SHAPIRO: That's Julian Castro, former secretary of housing and urban development, during the debate on NBC. Castro called on his fellow presidential hopefuls to support repeal of Section 1325, which makes it a criminal, not civil, offense to cross the border between ports of entry. We're going to talk about where this law came from and what its impact has been with Greg Chen, director of government relations for the American Immigration Lawyers Association. Welcome to the program.

GREG CHEN: Thank you so much for having me.

SHAPIRO: OK. So Castro said Trump is using 1325 to separate families that cross together at the border. Explain how this section of the criminal code applies to family separations.

CHEN: Well, the real nub of this issue here is that the Trump administration has been using the illegal entry statute to target asylum-seekers. More than a year ago now, it announced a zero tolerance policy, that the administration would prosecute all asylum-seekers under this illegal entry statute for having entered between ports of entry.

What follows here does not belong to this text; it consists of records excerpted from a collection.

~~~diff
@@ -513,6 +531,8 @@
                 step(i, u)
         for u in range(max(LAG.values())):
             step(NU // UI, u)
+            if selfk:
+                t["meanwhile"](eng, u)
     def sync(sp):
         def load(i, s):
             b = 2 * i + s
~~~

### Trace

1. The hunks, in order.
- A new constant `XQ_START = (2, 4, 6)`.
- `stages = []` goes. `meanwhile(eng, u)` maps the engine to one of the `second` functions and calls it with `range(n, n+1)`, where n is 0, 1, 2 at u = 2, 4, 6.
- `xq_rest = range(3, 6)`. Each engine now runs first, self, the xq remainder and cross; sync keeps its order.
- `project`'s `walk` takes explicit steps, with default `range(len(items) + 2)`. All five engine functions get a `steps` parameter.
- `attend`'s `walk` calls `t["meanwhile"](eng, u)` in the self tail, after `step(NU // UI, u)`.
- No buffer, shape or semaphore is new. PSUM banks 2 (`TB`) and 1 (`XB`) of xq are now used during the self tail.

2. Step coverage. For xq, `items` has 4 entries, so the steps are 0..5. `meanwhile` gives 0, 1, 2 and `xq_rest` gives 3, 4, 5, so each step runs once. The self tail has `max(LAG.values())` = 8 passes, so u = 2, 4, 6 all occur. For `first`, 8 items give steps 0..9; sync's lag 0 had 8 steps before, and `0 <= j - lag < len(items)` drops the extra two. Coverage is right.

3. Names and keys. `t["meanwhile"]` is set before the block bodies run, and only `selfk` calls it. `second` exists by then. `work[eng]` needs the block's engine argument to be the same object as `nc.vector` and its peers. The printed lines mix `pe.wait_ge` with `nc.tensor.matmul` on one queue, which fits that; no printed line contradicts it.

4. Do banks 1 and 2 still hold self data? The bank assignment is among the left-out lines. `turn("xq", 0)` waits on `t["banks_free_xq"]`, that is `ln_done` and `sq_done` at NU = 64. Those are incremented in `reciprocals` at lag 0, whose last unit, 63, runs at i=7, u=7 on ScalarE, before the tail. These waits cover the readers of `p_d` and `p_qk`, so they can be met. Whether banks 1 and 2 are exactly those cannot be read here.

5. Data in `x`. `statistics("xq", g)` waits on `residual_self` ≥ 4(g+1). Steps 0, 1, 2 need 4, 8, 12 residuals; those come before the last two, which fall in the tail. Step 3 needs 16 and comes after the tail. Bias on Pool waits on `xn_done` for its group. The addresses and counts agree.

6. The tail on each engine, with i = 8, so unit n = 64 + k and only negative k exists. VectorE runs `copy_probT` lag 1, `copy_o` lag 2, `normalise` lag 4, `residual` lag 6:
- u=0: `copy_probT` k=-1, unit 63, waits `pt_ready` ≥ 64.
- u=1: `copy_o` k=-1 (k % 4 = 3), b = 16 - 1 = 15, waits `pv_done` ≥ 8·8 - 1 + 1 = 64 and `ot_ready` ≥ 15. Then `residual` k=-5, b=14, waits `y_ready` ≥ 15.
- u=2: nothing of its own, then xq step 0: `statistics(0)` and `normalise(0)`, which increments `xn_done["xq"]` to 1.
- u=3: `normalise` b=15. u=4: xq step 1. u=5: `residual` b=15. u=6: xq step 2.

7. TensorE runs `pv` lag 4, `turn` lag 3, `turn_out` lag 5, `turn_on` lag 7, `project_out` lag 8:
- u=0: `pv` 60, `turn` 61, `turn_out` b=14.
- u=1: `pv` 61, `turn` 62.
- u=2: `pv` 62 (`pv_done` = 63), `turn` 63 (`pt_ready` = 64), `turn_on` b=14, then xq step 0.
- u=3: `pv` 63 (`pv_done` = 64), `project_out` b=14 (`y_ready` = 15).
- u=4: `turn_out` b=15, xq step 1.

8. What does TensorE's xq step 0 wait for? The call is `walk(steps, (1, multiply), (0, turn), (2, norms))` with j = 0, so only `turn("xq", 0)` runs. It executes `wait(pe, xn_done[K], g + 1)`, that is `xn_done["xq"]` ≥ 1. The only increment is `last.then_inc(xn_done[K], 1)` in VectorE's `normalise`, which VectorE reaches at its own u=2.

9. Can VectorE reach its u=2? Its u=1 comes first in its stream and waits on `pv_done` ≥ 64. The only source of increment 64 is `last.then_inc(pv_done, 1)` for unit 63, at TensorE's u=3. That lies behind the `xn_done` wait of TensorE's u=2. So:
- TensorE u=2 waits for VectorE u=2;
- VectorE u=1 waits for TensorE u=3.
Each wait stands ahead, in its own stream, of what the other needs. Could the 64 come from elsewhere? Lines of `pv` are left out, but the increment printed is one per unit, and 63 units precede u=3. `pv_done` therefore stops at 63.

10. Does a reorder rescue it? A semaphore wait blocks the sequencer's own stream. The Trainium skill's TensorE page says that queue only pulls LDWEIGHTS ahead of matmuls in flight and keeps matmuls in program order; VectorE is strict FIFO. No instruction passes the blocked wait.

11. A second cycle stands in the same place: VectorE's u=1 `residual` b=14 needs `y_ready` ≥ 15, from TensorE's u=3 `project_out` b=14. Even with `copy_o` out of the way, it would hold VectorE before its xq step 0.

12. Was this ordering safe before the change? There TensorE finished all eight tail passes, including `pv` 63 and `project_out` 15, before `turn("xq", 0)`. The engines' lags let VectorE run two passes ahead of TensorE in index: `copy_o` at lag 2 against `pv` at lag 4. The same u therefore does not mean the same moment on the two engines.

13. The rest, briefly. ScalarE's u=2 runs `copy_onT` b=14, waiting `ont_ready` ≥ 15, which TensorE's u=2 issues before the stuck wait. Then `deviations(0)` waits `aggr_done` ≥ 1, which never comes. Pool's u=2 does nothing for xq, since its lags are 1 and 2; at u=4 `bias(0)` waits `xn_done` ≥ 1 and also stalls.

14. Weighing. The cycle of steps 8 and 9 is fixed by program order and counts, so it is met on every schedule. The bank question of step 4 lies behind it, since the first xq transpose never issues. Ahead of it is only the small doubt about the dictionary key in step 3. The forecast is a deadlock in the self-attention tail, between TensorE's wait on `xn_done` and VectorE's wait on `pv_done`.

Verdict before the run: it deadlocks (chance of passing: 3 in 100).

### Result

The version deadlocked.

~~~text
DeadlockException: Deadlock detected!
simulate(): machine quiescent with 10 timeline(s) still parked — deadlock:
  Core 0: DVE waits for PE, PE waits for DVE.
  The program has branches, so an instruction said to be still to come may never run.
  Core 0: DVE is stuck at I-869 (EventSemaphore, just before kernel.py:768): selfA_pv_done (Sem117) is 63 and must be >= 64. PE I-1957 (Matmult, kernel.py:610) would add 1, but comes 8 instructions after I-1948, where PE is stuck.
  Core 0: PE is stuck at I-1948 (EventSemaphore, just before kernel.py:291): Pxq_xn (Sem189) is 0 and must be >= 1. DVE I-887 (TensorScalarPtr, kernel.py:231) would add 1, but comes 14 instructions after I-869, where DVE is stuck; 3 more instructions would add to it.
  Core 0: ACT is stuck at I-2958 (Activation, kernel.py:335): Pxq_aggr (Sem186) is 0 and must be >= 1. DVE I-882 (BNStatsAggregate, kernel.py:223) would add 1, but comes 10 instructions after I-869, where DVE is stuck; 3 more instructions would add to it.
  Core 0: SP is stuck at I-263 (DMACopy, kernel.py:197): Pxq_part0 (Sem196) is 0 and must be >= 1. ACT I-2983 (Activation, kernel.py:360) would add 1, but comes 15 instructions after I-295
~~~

And once this is applied to a family and a parent is going to be prosecuted under it, what we see happening is that the Trump administration then put the parents into proceedings that require them to be separated from their children. And we then saw the widespread separation of parents from their children, children being detained on their own - lots of terrible conditions that resulted from that policy.

SHAPIRO: Now, the Obama administration also used Section 1325 a lot; so did the George W. Bush administration. Is the difference that those prior administrations didn't apply it to asylum-seekers?

CHEN: That's correct. The 1325 and 1326 prosecutions under illegal entry and reentry had been on the books for years. But the fact is the Trump administration has really used it now to target asylum-seekers. For years, we've seen the criminal justice system add more criminal laws and harsher penalties to the system, and we ended up with massively crowded jails and tax bills and horror stories of people being treated unfairly in the jails.

Now that is exactly what's happening with prosecutions for illegal entry, which has criminalized thousands of people simply for not having legal status. And that happened under the Obama administration and prior administrations, and it's just now being applied to extreme levels by the Trump administration.

SHAPIRO: If 1325 were eliminated, what would that mean? Would people crossing the border without papers get the equivalent of a traffic ticket? Like, what would happen if it became a civil penalty rather than a crime?

CHEN: Well, the important thing to recognize is that there do need to be consequences for violating the immigration laws, and it just depends on how it's going to be done. Almost all of the immigration statute is civil by nature, so that if you entered illegally, you could be put into immigration court removal proceedings. And then if those proceedings went through, you could be deported out of the country, and that would be the specific consequence, which is already obviously very severe.

SHAPIRO: Your title is director of government relations. You're based in Washington, D.C. Do you see any real motion in Washington to actually repeal Section 1325 or would this have to be part of some broader comprehensive immigration package that seems out of reach of Congress?

CHEN: I do think that any kind of solution that addresses the undocumented population needs to be part of a broader reform that includes legalization. I could not see the repeal of 1325 being done on its own. There has not been much appetite for this kind of broad-scale reform. But the fact is that three out of four Americans consistently agree that we need to give permanent legal status for those who are undocumented in the United States.

SHAPIRO: Greg Chen is director of government relations for the American Immigration Lawyers Association. Thanks for joining us.